En la esfera de la sociedad, la política de la Generalitat ha sido mucho más peligrosa debido a su intervencionismo antiliberal. El pujolismo ha querido moldear una nueva sociedad bajo los siguientes presupuestos. En primer lugar, los catalanes se dividen entre catalanistas y españolistas, es decir, nacionalistas de un lado y de otro, sin opción alguna para los que no somos nacionalistas de ninguna parte. Los partidos deben definir dónde se sitúan en este falso dilema y, según sea, serán considerados partidos catalanes, partidos nacionalistas o, simplemente, españolistas y anticatalanes. En segundo lugar, la cultura catalana se reduce a la cultura nacionalista cata­lana, dejando de lado a buena parte de los ciudadanos de Cataluña. Ello se proyecta, principalmente, en la escuela y en la protección mediante subvenciones del mundo cultural. Los medios oficiales de comunicación –TV3 y Catalunya Radio– han sido y son un decisivo instrumento en esta ideologización cultural.

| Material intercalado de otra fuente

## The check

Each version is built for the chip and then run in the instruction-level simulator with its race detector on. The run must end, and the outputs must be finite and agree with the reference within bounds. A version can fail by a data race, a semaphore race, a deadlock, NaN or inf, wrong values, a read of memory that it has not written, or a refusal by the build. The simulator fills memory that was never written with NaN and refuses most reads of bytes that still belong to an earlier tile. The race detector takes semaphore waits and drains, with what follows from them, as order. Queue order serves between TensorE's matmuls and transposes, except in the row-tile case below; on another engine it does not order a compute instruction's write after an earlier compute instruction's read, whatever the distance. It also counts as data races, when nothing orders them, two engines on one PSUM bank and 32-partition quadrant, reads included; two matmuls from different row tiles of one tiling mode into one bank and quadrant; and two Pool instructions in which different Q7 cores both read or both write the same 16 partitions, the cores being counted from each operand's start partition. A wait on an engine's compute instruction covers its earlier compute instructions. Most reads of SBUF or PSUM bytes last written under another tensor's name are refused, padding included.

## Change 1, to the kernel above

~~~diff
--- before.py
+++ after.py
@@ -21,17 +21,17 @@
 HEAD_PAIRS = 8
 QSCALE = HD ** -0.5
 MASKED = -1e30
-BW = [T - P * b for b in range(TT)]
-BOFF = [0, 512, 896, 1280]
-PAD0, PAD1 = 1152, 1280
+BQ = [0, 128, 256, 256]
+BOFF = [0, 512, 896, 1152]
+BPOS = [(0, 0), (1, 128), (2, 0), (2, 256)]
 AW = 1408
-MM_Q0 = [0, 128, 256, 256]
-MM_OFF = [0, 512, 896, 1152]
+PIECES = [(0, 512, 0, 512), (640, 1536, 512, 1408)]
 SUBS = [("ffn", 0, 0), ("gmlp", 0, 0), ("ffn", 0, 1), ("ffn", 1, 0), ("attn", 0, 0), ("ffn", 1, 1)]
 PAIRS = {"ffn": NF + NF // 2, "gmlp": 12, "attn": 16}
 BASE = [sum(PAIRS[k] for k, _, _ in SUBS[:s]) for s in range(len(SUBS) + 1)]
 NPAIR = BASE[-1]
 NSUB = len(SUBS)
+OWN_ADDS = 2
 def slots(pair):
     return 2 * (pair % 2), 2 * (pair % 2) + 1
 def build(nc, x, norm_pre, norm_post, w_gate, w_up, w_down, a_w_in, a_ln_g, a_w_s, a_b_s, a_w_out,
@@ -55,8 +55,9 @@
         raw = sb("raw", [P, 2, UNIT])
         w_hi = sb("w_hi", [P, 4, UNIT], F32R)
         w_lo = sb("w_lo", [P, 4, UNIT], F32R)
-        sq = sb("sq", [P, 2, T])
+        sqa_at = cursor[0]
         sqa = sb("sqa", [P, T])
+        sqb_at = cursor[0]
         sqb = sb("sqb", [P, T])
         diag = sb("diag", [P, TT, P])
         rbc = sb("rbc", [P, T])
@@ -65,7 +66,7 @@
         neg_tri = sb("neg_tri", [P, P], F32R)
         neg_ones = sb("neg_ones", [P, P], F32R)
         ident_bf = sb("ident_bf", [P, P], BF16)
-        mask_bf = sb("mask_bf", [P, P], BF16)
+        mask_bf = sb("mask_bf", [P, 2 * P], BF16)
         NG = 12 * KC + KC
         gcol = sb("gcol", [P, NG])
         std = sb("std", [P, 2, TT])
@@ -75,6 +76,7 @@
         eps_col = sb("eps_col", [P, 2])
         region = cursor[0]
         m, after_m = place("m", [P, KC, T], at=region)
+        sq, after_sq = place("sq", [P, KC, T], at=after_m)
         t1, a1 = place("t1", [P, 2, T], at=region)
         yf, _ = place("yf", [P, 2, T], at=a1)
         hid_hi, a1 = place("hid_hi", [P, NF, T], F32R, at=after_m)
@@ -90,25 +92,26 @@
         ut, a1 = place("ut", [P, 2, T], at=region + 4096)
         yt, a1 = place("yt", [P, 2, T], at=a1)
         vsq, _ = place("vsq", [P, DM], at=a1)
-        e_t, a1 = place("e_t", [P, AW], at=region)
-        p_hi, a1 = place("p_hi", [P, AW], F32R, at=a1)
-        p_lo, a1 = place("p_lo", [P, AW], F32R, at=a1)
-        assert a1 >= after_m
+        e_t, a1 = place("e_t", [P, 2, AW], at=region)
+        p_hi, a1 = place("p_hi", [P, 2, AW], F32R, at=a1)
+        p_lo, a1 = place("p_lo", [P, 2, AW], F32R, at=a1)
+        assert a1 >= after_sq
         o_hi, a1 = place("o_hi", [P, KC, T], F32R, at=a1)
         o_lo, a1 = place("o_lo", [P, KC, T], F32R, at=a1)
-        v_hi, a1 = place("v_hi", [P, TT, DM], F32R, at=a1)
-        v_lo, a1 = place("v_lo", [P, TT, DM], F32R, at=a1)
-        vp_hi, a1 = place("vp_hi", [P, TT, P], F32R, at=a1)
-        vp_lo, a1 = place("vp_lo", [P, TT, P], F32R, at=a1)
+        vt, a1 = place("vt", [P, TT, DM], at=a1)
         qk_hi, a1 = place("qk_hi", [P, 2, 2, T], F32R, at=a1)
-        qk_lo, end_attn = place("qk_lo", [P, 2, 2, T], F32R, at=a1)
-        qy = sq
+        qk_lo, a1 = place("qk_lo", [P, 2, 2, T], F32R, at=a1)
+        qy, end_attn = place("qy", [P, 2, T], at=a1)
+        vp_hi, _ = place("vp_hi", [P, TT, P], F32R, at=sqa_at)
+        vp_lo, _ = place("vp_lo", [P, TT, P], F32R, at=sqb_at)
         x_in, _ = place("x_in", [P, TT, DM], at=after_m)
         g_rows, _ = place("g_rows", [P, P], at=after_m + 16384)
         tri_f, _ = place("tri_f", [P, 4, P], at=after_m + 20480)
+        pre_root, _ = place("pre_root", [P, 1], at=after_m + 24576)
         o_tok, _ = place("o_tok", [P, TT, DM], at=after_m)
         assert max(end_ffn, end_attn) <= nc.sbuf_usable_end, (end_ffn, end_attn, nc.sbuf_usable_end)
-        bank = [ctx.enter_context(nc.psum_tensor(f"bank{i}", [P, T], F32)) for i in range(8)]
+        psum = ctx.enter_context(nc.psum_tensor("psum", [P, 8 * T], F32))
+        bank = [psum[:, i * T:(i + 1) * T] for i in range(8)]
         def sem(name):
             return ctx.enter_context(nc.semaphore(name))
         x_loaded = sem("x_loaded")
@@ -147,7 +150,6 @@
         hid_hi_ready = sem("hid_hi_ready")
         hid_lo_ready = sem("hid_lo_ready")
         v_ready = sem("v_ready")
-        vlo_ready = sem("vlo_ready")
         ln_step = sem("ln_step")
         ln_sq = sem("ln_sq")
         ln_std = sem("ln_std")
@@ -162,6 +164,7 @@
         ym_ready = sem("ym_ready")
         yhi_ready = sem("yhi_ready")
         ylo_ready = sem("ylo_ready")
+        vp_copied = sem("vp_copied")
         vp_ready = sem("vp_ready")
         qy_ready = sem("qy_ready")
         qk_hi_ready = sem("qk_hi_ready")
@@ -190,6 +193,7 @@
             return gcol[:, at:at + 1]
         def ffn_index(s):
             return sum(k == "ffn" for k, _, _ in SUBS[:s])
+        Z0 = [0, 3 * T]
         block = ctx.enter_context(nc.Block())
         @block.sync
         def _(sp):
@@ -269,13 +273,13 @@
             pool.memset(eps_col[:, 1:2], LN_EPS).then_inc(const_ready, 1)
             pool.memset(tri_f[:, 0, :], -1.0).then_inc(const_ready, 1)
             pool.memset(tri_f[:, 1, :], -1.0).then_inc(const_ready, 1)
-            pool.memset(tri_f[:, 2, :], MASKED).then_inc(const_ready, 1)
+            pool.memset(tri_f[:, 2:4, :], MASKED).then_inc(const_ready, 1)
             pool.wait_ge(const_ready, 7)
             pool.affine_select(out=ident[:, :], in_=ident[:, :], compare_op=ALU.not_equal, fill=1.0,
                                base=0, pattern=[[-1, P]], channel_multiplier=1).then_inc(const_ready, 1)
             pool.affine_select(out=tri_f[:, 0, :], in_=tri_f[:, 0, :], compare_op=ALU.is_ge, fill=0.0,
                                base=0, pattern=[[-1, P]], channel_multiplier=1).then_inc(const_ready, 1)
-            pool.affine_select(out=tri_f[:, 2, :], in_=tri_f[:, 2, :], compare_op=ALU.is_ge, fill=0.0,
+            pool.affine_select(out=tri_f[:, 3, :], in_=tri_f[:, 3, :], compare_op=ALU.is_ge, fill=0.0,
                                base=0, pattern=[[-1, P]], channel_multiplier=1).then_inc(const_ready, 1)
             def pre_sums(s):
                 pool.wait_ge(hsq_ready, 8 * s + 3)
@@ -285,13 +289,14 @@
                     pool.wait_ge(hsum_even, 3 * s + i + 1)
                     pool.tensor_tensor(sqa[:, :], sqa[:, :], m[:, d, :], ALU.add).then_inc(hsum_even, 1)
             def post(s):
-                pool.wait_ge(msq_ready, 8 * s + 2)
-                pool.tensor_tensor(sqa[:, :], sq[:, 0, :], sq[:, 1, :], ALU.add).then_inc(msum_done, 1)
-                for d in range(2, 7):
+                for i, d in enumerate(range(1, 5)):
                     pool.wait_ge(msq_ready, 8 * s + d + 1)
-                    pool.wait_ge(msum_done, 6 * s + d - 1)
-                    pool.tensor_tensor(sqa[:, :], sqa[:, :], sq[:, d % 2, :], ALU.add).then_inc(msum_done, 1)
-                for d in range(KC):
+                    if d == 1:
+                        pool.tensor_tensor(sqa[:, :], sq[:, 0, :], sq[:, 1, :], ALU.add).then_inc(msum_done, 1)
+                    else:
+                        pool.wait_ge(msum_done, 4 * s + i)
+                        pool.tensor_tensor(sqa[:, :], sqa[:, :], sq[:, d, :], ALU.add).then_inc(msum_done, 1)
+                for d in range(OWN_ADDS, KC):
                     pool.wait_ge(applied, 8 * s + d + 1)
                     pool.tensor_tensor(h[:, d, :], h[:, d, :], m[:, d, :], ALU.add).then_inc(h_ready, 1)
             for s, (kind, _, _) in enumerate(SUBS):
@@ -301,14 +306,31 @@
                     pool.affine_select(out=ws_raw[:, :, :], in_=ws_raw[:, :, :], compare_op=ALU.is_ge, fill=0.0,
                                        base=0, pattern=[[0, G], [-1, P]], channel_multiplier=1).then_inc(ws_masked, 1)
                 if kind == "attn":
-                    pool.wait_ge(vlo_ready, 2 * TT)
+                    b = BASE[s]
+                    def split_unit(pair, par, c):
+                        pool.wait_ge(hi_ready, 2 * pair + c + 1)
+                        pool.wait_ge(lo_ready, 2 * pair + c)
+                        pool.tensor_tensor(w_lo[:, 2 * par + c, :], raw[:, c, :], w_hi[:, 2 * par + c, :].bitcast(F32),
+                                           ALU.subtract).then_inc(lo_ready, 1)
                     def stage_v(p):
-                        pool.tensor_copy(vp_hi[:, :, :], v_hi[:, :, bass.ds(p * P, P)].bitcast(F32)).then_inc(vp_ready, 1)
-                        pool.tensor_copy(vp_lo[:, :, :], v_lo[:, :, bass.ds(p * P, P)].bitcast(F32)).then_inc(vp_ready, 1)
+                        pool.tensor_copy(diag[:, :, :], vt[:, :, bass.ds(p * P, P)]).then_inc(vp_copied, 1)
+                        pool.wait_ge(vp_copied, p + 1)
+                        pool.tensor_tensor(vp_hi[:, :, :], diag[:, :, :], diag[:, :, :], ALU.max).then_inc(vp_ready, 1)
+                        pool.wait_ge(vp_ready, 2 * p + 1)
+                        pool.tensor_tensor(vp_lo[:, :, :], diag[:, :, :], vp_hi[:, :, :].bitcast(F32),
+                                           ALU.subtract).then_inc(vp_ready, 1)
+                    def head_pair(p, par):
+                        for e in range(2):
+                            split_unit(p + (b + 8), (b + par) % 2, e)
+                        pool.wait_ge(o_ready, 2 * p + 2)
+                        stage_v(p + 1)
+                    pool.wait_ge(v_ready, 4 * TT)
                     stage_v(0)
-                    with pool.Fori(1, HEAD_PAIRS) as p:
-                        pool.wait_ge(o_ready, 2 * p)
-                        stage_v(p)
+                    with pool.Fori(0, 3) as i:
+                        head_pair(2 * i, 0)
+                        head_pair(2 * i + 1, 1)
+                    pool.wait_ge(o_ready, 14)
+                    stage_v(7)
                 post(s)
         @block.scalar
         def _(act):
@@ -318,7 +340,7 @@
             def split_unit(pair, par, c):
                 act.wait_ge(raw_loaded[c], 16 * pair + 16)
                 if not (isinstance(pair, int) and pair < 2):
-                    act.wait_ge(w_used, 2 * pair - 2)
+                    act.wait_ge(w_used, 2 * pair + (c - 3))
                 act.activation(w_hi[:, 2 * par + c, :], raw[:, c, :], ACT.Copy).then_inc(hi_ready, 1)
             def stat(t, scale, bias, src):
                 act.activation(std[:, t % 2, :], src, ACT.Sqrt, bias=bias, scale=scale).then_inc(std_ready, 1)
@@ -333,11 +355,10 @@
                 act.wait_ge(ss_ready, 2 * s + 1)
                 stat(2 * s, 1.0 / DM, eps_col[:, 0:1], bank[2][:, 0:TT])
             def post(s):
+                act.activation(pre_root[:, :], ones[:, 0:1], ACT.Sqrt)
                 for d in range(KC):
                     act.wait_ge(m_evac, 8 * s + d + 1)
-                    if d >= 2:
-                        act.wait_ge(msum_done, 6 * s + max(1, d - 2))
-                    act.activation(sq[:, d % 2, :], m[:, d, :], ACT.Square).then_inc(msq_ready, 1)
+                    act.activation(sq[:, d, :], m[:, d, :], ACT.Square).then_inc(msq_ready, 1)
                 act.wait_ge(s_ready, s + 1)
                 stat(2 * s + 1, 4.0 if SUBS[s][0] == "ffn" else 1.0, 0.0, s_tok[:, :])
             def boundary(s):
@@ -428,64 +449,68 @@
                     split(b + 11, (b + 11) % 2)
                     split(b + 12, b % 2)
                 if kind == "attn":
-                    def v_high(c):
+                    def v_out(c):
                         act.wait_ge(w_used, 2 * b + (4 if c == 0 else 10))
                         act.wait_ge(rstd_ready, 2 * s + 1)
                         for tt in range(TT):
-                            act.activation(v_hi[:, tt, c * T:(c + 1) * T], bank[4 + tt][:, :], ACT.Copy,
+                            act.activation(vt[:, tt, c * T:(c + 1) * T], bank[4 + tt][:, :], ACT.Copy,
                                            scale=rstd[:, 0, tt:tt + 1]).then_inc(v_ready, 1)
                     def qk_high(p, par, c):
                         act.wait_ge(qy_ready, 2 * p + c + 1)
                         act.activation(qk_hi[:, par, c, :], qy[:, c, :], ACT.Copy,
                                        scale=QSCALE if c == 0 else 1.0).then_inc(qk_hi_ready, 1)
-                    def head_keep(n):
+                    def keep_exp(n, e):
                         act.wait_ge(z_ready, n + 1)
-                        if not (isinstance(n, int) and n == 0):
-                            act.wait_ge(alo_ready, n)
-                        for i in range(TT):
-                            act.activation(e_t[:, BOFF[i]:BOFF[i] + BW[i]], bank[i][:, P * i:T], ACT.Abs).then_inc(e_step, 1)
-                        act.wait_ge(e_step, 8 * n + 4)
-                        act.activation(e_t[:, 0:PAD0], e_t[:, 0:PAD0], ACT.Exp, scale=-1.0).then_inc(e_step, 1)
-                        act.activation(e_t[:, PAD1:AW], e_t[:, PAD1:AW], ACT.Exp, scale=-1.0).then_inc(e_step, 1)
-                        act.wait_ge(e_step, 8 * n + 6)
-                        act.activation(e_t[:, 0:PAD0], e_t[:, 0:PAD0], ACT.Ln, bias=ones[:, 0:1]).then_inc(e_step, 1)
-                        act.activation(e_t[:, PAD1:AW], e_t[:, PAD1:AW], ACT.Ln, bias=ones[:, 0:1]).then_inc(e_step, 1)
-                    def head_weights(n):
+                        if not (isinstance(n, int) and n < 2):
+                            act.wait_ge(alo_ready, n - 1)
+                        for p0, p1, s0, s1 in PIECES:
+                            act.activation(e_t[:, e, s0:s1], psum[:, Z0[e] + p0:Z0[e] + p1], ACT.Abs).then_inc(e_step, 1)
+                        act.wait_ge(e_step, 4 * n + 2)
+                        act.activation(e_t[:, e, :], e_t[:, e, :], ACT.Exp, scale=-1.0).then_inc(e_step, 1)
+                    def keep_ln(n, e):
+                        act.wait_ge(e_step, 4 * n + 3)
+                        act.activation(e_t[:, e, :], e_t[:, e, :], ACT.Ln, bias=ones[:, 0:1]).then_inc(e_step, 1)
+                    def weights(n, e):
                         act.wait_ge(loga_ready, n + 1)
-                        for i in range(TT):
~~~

En tercer lugar, el catalán es la lengua propia de Cataluña, con lo cual el castellano –lengua habitual de más de la mitad de la población–, aunque sea oficial queda relegado a la condición de lengua impropia, impuesta históricamente por España. Ello tiene consecuencias claras en las instituciones públicas, la escuela y los medios de comunicación, públicos y privados. La sociedad, por supuesto, va por otro lado, aunque cada vez más acomplejada. En cuarto lugar, el Estatuto de 1979 es claramente insuficiente para las aspiraciones políticas catalanas, y la sociedad debe reclamar metas nuevas que lo superen. Ahí, la actitud victimista juega un papel fundamental: la culpa de todos los males es de Madrid –otro de los sinónimos utilizados para nombrar a España– y los catalanes son sus sacrificados mártires. Que la realidad muestre que Cataluña es una de las zonas más ricas y avanzadas de España no impide que este insólito discurso haya calado de forma muy efectiva en la sociedad.

Por ultimo, el control de la llamada sociedad civil ha sido muy estricto. El poder cercano, como es el de la Generalitat, tiene ventajas y riesgos. Podría cambiarse aquella conocida frase de «el que se mueva no sale en la foto» por otra que dijera «el que se mueva no tiene subvención, ni permisos o concesiones administrativas, ni puede aspirar a ningún cargo político ni institucional». Ante esta situación, la sociedad ha sido dócil ante los tentáculos del poder autonómico, se ha plegado mansamente a su voluntad. Quizás ahora empieza a arrepentirse, pero no puede eludir su responsabilidad de haber estado accediendo durante tantos años a los más mínimos deseos del poder autonómico.

Éstas fueron las líneas maestras de lo que podemos denominar «pujolismo». Pero el «pujolismo» no se acabó al dejar Jordi Pujol la presidencia de la Generalitat. Continuó incólume –quizás acentuado– con Maragall y Montilla, no digamos ya en estos años de la presidencia de Artur Mas. Al nacionalismo tradicional identitario se ha sumado el económico, el que resume el conocido eslogan del «España nos roba» y que, en los últimos años, aprovechando arteramente la crisis económica común a todos, se ha reconvertido en «España no nos sirve, es un Estado en decadencia, hay que separarse, debemos dirigirnos hacia la independencia».